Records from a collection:
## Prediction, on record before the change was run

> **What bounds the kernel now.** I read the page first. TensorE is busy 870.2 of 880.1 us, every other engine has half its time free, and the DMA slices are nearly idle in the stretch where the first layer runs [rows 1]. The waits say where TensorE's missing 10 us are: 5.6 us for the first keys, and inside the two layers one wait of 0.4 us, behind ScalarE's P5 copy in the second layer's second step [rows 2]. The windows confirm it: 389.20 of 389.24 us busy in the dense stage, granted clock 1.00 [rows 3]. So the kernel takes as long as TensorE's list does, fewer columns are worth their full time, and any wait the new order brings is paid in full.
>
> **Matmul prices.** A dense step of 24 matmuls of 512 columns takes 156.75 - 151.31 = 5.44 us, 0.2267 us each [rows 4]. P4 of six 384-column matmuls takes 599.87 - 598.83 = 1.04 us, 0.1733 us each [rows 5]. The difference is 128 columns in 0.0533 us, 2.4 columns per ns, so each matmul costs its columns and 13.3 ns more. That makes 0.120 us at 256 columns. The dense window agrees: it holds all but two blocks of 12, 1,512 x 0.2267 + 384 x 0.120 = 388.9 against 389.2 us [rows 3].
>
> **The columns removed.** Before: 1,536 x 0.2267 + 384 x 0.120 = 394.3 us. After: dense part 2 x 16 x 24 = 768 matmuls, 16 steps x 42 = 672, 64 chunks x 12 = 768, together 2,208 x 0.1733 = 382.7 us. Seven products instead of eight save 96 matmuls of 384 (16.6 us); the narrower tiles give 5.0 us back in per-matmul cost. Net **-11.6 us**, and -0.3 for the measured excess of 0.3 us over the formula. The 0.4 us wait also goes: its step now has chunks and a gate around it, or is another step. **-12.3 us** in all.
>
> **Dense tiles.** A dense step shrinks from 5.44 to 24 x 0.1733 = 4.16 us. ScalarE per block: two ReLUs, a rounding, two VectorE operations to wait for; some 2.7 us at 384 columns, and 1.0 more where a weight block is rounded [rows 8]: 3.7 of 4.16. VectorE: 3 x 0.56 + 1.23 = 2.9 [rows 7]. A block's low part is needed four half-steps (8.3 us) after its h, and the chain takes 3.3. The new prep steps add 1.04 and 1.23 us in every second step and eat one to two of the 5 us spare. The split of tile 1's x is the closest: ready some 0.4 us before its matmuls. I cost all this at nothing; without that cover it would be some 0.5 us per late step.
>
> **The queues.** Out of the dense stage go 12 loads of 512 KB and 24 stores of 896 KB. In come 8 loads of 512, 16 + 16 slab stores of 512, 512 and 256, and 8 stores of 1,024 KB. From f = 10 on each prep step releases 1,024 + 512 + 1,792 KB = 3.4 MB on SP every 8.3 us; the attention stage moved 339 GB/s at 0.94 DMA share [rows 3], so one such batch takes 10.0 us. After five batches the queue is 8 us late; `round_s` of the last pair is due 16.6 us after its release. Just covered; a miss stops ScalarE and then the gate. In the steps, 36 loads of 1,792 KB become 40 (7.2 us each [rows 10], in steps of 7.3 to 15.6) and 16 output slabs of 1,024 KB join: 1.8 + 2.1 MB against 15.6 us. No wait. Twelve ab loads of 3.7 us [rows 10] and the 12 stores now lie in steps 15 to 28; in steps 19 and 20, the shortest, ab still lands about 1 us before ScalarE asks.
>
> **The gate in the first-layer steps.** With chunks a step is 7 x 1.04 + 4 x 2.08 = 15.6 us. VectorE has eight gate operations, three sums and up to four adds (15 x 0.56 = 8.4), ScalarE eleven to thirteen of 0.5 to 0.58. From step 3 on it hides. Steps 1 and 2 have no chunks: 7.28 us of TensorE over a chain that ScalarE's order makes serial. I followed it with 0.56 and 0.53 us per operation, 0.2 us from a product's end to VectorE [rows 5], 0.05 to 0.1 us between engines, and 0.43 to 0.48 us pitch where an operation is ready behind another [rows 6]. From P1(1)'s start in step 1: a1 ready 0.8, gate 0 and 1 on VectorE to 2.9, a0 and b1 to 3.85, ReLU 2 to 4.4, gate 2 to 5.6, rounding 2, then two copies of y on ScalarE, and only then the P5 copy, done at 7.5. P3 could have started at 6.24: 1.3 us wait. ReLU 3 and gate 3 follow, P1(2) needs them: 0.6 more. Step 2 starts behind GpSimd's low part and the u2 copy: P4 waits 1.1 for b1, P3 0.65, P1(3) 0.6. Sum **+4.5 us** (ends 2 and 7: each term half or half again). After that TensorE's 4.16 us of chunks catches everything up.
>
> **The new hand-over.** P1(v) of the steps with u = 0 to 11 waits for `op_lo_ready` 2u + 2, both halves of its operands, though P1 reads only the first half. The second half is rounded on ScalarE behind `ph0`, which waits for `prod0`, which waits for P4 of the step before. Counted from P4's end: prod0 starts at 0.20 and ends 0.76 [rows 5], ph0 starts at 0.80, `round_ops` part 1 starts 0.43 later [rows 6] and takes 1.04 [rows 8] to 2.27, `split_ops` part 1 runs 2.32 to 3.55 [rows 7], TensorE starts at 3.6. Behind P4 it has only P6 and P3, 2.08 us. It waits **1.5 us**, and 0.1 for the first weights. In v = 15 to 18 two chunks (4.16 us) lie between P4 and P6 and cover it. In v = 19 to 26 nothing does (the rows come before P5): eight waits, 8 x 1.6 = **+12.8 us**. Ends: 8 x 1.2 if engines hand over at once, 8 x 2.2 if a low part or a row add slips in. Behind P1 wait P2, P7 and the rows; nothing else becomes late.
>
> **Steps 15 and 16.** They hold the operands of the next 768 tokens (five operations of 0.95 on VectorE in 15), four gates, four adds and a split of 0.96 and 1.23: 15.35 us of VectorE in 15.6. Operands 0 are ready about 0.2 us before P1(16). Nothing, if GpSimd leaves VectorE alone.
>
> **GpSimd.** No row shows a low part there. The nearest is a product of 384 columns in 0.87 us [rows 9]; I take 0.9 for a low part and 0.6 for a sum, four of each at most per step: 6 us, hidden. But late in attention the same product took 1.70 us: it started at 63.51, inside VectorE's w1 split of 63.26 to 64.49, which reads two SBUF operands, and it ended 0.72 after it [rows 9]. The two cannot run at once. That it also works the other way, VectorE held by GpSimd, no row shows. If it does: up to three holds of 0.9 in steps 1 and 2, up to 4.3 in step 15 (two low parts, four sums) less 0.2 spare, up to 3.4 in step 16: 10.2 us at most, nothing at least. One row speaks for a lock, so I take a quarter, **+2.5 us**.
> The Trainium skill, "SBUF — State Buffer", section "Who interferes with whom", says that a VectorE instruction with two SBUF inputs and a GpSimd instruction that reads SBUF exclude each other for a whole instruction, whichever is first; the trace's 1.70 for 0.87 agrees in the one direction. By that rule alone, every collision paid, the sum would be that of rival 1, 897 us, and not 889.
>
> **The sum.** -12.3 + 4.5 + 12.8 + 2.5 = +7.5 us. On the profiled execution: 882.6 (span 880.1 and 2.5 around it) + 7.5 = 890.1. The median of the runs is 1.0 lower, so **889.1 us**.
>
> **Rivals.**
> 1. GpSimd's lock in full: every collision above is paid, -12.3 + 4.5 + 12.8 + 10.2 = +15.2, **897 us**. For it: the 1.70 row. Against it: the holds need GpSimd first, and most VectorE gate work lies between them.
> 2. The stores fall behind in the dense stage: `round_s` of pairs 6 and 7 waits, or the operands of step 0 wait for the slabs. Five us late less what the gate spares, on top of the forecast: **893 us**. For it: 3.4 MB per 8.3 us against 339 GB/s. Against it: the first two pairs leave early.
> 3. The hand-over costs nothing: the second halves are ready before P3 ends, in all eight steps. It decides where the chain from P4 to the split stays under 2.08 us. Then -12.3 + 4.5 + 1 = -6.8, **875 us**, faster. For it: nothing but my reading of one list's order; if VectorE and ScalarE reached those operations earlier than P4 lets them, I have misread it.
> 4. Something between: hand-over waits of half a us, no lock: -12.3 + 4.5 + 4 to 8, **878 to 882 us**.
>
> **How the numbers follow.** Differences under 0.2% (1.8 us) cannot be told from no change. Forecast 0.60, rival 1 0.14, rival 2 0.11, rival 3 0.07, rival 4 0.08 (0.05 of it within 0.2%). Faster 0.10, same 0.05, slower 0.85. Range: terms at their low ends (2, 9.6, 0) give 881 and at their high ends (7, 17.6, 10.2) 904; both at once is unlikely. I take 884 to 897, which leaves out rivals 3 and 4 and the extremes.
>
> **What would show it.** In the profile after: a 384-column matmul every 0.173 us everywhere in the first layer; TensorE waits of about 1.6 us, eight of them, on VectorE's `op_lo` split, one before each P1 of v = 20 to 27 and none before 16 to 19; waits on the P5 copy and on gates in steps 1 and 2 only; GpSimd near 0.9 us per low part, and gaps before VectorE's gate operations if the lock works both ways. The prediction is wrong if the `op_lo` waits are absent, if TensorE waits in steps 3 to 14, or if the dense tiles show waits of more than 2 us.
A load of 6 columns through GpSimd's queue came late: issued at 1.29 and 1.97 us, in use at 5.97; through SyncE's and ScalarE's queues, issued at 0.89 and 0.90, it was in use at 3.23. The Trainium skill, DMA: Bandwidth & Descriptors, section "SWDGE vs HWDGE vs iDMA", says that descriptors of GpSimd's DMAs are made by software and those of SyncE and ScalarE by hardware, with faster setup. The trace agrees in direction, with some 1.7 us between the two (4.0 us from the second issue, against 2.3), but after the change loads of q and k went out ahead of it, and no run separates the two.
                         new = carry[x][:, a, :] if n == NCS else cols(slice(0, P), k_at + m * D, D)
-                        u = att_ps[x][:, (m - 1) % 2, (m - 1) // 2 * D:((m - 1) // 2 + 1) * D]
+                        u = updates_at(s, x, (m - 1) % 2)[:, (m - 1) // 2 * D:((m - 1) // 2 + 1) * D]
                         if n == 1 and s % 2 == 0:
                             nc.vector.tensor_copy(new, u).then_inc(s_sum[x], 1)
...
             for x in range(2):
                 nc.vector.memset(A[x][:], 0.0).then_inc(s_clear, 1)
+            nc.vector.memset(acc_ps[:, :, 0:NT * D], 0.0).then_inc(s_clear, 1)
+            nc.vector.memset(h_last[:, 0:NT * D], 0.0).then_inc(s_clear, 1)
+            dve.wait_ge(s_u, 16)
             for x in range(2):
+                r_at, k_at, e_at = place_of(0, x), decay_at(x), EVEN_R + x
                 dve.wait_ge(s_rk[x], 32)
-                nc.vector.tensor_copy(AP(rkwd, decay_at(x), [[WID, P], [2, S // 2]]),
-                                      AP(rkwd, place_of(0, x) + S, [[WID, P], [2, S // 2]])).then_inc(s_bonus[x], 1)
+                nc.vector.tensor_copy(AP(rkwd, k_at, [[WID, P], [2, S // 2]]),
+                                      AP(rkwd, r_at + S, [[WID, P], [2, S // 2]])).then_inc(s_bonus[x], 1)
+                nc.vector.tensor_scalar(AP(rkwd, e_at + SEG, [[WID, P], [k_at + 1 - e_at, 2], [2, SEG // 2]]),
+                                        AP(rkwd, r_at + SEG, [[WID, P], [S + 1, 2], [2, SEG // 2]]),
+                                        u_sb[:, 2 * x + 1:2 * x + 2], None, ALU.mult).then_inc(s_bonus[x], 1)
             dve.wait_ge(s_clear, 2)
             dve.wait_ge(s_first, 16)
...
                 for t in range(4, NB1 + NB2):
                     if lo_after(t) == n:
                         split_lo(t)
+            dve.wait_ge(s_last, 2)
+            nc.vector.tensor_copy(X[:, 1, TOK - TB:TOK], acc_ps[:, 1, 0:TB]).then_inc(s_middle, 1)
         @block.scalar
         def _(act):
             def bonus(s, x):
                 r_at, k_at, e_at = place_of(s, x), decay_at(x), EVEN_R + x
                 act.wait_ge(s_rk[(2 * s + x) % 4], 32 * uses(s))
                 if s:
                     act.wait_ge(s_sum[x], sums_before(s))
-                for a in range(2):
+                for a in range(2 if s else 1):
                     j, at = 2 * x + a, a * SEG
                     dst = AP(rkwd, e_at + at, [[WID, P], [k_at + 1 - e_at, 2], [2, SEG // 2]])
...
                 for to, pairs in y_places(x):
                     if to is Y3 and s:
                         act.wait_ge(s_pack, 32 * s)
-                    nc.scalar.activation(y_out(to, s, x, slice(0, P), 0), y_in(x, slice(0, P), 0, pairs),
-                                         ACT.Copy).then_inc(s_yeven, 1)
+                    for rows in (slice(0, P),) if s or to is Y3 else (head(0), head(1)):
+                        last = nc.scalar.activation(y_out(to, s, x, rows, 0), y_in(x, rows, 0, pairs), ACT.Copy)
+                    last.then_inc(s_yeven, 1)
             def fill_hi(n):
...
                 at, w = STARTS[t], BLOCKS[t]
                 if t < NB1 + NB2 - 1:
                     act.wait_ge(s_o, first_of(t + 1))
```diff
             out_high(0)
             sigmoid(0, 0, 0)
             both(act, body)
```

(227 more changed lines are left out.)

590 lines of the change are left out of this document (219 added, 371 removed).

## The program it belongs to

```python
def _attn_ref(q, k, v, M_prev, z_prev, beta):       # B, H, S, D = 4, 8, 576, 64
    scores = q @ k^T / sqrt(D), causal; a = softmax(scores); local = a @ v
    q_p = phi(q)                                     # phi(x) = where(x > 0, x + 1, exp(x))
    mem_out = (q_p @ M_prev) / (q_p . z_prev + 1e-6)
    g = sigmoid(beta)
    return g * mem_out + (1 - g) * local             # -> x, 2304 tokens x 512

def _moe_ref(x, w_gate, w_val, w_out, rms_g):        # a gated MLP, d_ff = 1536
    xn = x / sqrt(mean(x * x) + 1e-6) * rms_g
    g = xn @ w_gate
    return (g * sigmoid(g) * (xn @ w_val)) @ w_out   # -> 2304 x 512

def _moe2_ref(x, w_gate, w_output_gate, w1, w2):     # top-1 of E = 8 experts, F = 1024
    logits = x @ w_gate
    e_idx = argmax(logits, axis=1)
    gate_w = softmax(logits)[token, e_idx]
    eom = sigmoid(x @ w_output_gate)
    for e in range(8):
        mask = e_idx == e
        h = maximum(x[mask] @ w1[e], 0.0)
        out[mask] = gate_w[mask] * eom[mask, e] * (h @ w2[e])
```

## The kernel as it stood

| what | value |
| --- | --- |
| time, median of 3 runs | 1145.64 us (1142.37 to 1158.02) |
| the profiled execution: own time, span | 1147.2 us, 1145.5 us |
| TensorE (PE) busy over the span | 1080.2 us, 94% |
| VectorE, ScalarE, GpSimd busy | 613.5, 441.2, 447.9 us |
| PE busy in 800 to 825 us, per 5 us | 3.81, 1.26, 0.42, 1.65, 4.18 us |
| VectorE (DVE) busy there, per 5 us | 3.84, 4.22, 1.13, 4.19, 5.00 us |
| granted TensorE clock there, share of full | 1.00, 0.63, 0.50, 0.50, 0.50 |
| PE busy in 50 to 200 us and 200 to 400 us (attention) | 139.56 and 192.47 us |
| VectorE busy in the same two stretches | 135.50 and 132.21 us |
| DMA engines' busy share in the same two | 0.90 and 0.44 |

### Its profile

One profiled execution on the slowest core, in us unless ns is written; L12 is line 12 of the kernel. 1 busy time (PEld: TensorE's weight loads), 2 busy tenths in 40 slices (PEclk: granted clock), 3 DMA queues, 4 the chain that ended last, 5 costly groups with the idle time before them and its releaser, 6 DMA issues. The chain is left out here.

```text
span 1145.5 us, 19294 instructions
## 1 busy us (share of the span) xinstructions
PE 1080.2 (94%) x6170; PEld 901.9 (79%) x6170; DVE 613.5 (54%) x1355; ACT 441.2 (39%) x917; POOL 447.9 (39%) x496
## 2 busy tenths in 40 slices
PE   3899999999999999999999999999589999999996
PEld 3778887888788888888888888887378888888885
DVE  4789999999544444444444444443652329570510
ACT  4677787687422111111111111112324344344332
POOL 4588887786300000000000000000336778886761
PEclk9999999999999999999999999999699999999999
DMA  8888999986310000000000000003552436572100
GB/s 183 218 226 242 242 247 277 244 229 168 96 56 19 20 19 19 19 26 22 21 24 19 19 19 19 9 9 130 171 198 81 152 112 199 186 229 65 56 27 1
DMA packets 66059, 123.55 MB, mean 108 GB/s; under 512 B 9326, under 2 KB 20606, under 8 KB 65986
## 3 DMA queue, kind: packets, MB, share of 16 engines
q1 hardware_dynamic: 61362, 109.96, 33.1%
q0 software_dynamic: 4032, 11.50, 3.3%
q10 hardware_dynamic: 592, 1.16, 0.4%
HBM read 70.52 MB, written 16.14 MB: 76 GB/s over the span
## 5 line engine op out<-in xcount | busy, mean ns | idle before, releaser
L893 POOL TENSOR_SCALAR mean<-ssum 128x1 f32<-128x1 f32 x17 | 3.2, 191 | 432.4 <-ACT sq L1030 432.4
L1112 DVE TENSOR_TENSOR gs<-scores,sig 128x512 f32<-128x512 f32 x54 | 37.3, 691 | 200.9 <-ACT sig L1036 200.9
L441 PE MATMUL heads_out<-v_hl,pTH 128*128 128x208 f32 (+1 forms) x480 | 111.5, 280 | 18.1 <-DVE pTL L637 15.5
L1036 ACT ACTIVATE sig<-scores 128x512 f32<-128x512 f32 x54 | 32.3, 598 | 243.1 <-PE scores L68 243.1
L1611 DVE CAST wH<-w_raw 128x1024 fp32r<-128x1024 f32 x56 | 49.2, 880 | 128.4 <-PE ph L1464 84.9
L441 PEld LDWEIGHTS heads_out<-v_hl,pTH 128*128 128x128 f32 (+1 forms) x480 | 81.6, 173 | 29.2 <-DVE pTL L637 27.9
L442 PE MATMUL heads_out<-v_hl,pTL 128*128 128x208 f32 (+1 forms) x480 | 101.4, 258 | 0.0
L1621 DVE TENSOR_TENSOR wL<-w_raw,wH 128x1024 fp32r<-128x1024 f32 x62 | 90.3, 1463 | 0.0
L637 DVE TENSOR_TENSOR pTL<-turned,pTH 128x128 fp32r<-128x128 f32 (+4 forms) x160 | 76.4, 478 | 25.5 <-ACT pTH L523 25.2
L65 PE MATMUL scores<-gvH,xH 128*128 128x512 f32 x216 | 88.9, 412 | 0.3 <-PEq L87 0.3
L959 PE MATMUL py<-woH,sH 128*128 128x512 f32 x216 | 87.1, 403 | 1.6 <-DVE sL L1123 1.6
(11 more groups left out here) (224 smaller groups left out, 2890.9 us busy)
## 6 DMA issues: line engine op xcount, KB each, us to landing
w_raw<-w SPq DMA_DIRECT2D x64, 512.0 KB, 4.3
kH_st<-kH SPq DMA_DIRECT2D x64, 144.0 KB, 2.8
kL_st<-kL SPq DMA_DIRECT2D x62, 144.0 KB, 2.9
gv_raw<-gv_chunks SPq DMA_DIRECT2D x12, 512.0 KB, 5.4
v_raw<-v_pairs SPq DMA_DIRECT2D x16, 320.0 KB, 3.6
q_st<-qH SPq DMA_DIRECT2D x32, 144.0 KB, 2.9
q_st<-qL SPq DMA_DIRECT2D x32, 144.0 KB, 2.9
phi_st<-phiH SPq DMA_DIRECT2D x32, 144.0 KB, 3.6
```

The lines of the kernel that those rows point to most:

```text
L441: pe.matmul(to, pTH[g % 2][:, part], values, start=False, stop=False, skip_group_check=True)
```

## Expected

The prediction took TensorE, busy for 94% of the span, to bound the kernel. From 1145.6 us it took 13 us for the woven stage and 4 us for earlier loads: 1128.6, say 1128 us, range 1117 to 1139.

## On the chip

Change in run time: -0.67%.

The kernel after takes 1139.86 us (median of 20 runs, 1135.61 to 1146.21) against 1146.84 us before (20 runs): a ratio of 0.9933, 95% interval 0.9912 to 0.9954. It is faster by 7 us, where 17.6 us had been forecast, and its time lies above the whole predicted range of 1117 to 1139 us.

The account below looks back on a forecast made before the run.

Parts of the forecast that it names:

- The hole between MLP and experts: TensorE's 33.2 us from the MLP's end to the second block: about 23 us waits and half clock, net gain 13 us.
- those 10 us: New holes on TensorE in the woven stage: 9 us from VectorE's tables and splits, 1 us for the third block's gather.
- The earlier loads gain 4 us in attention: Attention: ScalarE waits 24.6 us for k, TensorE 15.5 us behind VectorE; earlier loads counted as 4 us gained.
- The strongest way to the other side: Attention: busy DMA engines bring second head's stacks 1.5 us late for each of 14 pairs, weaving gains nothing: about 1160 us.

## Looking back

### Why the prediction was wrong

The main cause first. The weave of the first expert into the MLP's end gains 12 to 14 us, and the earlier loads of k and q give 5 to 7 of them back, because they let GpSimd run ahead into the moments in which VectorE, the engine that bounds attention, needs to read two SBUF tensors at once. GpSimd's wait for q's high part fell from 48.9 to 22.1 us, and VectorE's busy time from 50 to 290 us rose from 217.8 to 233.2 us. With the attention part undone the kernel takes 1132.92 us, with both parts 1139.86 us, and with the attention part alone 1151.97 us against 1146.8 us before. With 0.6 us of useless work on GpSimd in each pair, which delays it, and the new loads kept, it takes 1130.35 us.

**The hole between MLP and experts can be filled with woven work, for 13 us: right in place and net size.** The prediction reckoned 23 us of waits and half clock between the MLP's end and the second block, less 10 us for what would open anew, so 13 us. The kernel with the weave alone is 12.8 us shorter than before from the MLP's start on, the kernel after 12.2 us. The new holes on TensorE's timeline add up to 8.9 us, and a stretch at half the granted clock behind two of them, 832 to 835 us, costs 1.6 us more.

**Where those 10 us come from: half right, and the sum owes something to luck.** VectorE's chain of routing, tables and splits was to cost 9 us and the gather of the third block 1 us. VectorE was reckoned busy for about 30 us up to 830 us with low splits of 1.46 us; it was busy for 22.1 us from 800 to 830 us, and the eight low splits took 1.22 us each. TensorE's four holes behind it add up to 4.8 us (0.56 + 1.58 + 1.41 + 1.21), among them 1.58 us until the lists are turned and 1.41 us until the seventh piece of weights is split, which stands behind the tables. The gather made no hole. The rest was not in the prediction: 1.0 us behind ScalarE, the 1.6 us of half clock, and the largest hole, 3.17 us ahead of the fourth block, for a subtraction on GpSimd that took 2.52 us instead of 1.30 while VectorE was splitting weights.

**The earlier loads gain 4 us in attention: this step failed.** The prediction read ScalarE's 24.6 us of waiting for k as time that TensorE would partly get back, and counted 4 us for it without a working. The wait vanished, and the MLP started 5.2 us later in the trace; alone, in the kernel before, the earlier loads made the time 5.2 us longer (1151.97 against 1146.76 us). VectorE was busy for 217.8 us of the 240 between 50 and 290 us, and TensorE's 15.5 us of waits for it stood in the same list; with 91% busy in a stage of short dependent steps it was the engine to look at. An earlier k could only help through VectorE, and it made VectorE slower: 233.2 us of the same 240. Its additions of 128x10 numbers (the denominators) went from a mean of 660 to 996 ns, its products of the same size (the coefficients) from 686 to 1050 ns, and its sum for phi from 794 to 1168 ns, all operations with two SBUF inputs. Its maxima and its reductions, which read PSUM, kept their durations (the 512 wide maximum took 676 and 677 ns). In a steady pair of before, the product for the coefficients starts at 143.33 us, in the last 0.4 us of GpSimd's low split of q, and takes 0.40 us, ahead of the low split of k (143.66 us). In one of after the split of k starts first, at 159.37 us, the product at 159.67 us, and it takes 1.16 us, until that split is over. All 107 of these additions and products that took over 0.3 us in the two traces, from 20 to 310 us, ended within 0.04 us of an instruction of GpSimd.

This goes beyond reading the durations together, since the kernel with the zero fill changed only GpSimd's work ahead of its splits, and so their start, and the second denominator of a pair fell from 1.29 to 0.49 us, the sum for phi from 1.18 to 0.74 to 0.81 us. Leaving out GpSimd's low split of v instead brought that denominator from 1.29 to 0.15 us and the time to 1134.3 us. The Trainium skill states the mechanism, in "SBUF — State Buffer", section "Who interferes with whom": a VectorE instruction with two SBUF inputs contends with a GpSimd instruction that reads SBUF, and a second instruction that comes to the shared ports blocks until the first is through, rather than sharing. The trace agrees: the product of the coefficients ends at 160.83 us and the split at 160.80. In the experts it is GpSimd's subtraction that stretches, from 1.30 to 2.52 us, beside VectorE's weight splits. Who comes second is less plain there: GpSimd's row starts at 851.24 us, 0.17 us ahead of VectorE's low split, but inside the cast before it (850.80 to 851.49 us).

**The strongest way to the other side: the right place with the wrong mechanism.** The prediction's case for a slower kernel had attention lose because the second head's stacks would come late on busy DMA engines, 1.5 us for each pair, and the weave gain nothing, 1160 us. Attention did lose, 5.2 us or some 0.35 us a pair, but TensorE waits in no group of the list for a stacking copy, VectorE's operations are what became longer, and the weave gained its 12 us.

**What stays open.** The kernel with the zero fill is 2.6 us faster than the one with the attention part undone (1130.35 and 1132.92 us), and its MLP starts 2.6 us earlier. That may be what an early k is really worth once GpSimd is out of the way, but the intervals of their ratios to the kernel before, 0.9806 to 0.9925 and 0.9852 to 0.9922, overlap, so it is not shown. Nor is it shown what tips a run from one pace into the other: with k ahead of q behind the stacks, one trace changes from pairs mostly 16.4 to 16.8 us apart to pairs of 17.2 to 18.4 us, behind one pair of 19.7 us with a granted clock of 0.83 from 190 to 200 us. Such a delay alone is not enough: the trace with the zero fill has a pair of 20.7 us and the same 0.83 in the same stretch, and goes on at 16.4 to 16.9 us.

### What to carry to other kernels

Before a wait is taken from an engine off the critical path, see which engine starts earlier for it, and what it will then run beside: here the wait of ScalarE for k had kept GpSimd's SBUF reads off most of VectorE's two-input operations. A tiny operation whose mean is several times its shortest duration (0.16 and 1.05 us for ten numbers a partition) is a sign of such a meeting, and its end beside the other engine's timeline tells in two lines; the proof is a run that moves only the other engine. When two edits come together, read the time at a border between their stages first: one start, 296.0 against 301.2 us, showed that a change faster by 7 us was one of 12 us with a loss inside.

• _Problem to work on_: A verbatim transcription is needed of the lines above, starting at the line with "## Expected" and ending at the line with "- The hole between", both included, and of nothing else.

• _Reply_:
## Expected

The prediction took TensorE, busy for 94% of the span, to bound the kernel. From 1145.6 us it took 13 us for the woven stage and 4 us for earlier loads: 1128.6, say 1128 us, range 1117 to 1139.

## On the chip

Change in run time: -0.67%.

The kernel after takes 1139.86 us (median of 20 runs, 1135.61 to 1146.21) against 1146.84 us before (20 runs): a ratio of 0.9933, 95% interval 0.9912 to 0.9954. It is faster by 7 us, where 17.6 us had been forecast, and its time lies above the whole predicted range of 1117 to 1139 us.

The account below looks back on a forecast made before the run.

Parts of the forecast that it names:

- The hole between MLP and experts: TensorE's 33.2 us from the MLP's end to the second block: about 23 us waits and half clock, net gain 13 us.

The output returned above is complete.